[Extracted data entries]
Segment Open

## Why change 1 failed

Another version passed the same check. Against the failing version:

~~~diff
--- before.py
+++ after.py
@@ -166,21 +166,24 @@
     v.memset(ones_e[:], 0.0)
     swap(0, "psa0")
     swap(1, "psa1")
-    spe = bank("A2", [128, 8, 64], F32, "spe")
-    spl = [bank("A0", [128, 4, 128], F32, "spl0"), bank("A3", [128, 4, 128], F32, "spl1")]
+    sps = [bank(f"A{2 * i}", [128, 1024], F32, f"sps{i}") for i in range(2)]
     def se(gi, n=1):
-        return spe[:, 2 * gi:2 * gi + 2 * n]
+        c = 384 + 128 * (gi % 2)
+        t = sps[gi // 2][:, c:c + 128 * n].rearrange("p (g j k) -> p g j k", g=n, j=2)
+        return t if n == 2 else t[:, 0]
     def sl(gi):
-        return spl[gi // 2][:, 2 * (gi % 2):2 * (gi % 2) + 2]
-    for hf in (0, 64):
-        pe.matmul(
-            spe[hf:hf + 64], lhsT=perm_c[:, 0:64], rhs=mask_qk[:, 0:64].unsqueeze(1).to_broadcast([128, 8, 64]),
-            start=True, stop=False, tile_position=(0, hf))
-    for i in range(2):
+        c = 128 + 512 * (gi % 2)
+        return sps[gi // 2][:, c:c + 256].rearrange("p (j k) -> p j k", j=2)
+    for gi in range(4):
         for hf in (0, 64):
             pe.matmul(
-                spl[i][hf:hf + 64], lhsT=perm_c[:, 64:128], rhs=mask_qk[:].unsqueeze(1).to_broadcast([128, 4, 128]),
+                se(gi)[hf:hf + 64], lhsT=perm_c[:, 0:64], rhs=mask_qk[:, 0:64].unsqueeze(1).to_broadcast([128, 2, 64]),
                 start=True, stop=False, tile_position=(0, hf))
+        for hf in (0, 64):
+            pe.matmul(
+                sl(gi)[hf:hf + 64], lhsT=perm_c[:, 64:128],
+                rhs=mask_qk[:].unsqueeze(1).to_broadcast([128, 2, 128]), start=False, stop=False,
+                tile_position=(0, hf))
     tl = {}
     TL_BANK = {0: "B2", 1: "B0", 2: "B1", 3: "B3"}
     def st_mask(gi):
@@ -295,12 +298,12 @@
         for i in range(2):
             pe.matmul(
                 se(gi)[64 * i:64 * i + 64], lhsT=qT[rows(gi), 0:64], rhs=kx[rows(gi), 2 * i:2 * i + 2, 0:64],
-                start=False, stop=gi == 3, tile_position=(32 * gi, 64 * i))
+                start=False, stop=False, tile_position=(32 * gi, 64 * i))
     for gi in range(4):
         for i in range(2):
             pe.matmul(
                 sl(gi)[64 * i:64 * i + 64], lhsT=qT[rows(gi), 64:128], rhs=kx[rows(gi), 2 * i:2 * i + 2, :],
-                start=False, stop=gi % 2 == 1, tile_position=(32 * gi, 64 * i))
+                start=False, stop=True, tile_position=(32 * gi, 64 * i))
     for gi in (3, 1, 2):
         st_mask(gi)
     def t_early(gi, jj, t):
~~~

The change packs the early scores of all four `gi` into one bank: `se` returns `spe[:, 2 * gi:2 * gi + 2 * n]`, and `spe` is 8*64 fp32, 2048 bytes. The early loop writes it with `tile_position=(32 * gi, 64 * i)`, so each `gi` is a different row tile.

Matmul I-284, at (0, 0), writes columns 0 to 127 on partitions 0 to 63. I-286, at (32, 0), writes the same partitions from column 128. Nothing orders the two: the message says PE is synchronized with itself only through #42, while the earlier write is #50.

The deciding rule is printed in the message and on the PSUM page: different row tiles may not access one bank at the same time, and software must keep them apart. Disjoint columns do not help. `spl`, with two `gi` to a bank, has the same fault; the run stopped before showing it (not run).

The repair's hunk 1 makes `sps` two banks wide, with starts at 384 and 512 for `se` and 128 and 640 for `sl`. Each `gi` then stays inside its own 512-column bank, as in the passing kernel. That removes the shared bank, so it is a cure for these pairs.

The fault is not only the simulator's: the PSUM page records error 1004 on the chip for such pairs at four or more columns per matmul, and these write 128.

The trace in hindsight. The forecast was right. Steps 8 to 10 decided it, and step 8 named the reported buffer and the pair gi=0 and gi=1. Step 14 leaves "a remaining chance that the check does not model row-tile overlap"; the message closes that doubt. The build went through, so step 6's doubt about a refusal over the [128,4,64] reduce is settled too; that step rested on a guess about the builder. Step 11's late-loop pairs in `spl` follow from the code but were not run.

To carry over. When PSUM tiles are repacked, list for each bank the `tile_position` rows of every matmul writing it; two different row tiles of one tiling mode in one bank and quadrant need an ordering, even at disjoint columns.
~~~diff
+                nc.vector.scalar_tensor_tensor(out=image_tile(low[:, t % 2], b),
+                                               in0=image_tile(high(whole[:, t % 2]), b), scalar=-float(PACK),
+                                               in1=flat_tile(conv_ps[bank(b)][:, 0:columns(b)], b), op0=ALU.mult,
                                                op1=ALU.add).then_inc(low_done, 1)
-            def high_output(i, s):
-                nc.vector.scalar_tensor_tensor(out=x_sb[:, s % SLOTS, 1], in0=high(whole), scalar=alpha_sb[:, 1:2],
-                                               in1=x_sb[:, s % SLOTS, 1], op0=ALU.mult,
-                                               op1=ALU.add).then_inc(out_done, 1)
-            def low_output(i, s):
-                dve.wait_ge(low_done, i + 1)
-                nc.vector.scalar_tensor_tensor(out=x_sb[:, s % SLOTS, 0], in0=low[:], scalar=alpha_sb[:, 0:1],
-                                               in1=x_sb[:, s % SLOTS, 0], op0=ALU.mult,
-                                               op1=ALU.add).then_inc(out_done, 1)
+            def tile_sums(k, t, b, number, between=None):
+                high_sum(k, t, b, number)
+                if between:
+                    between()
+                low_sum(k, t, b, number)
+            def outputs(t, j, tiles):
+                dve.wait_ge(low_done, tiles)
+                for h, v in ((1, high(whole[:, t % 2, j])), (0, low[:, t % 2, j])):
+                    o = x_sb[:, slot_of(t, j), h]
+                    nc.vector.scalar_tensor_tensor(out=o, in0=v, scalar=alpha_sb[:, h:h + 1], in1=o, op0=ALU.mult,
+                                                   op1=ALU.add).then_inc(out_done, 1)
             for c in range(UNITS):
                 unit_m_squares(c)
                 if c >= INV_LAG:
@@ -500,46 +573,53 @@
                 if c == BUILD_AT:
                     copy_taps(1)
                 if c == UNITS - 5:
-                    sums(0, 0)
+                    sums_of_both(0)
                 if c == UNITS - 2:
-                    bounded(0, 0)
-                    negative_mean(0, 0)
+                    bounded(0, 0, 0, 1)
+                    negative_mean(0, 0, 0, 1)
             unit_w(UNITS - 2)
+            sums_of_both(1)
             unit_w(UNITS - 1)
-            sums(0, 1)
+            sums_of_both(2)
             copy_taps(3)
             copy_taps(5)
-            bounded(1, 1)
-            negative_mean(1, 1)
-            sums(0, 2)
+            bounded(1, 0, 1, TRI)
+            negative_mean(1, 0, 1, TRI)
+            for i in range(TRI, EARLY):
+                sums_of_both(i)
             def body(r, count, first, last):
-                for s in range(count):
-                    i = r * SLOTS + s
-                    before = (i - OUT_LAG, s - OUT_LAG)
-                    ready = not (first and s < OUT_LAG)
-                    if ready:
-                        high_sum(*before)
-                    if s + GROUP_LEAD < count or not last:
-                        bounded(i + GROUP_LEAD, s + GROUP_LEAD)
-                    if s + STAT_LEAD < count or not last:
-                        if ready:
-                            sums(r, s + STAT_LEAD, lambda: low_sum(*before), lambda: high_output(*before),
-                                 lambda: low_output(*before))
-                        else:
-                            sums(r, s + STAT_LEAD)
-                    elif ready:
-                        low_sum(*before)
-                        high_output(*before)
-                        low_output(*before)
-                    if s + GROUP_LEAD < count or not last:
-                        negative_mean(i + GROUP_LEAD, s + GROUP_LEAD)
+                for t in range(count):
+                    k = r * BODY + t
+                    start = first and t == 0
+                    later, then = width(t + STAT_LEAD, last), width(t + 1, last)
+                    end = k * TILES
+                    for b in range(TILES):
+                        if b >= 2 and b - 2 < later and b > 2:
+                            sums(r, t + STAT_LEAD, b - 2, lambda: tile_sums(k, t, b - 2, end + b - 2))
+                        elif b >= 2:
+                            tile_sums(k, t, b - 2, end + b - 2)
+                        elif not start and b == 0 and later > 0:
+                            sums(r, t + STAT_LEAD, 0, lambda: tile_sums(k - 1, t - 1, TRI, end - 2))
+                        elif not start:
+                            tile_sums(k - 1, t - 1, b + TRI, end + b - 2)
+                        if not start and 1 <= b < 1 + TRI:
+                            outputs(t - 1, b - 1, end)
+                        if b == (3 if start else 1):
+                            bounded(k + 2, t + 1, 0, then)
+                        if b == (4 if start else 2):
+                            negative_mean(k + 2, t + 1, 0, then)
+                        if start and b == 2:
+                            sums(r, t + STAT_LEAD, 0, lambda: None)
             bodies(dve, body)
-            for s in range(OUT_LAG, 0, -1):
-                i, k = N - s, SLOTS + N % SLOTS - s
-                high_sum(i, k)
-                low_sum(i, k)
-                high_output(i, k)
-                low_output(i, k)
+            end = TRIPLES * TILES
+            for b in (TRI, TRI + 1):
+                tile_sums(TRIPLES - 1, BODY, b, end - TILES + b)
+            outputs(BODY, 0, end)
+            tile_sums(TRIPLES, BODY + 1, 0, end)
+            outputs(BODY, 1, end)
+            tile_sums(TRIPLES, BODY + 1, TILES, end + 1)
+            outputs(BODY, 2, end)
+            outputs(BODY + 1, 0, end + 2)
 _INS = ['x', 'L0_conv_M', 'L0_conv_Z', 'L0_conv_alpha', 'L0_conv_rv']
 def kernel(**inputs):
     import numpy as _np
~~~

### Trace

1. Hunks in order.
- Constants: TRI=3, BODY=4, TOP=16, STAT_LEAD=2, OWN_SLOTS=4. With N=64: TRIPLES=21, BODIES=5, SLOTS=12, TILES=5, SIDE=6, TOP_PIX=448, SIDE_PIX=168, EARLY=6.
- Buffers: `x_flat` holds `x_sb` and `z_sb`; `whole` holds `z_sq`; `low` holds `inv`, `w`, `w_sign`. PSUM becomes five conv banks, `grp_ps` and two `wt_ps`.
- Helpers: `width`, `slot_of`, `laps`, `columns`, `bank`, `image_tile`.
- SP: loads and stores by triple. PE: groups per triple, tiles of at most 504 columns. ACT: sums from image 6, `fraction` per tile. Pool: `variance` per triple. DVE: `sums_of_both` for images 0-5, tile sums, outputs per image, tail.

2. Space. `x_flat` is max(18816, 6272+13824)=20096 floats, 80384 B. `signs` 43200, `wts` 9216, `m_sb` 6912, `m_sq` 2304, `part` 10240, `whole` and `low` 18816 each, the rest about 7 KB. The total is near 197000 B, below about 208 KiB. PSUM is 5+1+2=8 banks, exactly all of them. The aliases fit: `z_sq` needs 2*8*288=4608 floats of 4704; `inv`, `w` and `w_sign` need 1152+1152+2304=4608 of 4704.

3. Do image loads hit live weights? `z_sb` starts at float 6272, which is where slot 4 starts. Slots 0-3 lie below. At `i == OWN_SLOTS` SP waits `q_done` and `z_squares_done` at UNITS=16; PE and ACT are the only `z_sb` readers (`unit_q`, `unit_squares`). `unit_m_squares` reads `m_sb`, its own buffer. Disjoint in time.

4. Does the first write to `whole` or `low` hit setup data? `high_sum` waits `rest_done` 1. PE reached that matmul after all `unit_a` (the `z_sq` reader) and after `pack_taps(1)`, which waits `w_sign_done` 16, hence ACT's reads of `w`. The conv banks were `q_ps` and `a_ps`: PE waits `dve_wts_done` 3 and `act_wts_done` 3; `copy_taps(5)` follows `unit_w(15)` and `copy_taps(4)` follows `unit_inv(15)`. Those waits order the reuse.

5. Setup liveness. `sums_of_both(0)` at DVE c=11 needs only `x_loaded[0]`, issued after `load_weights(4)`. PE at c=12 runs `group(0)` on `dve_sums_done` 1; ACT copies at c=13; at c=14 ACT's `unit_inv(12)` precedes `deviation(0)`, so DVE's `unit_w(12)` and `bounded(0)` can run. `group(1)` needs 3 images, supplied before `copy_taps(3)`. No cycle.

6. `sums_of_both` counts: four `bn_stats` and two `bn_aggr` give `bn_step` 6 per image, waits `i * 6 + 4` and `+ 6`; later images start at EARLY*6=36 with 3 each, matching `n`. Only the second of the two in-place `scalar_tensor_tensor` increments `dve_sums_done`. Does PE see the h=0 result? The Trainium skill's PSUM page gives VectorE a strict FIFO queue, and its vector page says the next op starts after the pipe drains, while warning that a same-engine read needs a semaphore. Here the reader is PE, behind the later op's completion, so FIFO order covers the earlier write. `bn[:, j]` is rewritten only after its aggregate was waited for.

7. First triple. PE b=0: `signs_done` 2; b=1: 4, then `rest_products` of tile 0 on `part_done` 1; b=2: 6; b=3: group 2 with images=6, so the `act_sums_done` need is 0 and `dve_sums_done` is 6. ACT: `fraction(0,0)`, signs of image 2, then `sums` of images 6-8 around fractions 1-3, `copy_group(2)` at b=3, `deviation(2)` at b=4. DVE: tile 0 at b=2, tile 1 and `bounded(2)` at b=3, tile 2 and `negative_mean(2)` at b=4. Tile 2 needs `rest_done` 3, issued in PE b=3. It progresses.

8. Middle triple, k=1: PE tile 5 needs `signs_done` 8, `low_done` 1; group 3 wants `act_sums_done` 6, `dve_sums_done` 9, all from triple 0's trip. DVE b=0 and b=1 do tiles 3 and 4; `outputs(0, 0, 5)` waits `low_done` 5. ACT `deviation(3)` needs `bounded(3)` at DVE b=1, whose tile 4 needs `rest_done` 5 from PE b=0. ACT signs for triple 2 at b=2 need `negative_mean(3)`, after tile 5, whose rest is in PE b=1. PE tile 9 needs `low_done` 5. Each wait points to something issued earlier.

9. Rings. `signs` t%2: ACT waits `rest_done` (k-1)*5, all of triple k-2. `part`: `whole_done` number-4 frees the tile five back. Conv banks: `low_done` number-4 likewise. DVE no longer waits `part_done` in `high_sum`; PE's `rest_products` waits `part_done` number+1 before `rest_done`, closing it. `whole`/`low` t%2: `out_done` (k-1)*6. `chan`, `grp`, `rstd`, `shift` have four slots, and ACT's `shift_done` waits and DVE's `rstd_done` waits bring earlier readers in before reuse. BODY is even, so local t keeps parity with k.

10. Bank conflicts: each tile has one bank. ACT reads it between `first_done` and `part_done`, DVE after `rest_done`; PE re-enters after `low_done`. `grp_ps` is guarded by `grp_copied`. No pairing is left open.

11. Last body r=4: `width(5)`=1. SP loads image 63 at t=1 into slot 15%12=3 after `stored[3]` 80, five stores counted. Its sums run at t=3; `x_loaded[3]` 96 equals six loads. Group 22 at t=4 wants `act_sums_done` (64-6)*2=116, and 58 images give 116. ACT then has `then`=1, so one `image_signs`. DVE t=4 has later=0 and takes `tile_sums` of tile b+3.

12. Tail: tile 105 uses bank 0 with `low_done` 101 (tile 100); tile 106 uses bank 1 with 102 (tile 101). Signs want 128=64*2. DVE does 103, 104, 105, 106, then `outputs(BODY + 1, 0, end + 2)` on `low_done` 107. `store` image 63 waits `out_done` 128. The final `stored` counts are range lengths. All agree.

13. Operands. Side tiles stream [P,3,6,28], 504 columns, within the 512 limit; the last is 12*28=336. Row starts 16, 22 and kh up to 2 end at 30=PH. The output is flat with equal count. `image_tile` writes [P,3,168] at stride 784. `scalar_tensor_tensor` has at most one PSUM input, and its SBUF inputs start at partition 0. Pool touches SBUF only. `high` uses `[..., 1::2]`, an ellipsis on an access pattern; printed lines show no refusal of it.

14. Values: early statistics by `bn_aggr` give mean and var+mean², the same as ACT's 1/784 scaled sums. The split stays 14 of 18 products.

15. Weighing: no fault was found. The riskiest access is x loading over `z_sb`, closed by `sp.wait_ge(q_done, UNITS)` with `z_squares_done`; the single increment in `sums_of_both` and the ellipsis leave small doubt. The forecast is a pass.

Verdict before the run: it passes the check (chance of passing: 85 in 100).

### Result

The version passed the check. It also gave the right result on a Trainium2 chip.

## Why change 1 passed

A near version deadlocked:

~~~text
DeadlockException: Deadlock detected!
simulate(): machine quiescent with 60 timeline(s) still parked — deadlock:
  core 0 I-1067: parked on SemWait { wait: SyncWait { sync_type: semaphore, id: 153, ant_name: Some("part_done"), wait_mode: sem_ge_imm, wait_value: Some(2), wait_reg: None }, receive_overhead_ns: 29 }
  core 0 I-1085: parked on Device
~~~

Segment Closed

(What the exercise asks) The answer must be the line containing "15. Weighing: no" and every line after it through the end of the records, repeated exactly.

(Answer)
15. Weighing: no fault was found. The riskiest access is x loading over `z_sb`, closed by `sp.wait_ge(q_done, UNITS)` with `z_squares_done`; the single increment in `sums_of_both` and the ellipsis leave small doubt. The forecast is a pass.

Verdict before the run: it passes the check (chance of passing: 85 in 100).

### Result

The version passed the check. It also gave the right result on a Trainium2 chip.

## Why change 1 passed

A near version deadlocked:

~~~text
DeadlockException: Deadlock detected!
simulate(): machine quiescent with 60 timeline(s) still parked — deadlock:
  core 0 I-1067: parked on SemWait { wait: SyncWait { sync_type: semaphore, id: 153, ant_name: Some("part_done"), wait_mode: sem_ge_imm, wait_value: Some(2), wait_reg: None }, receive_overhead_ns: 29 }
  core 0 I-1085: parked on Device
~~~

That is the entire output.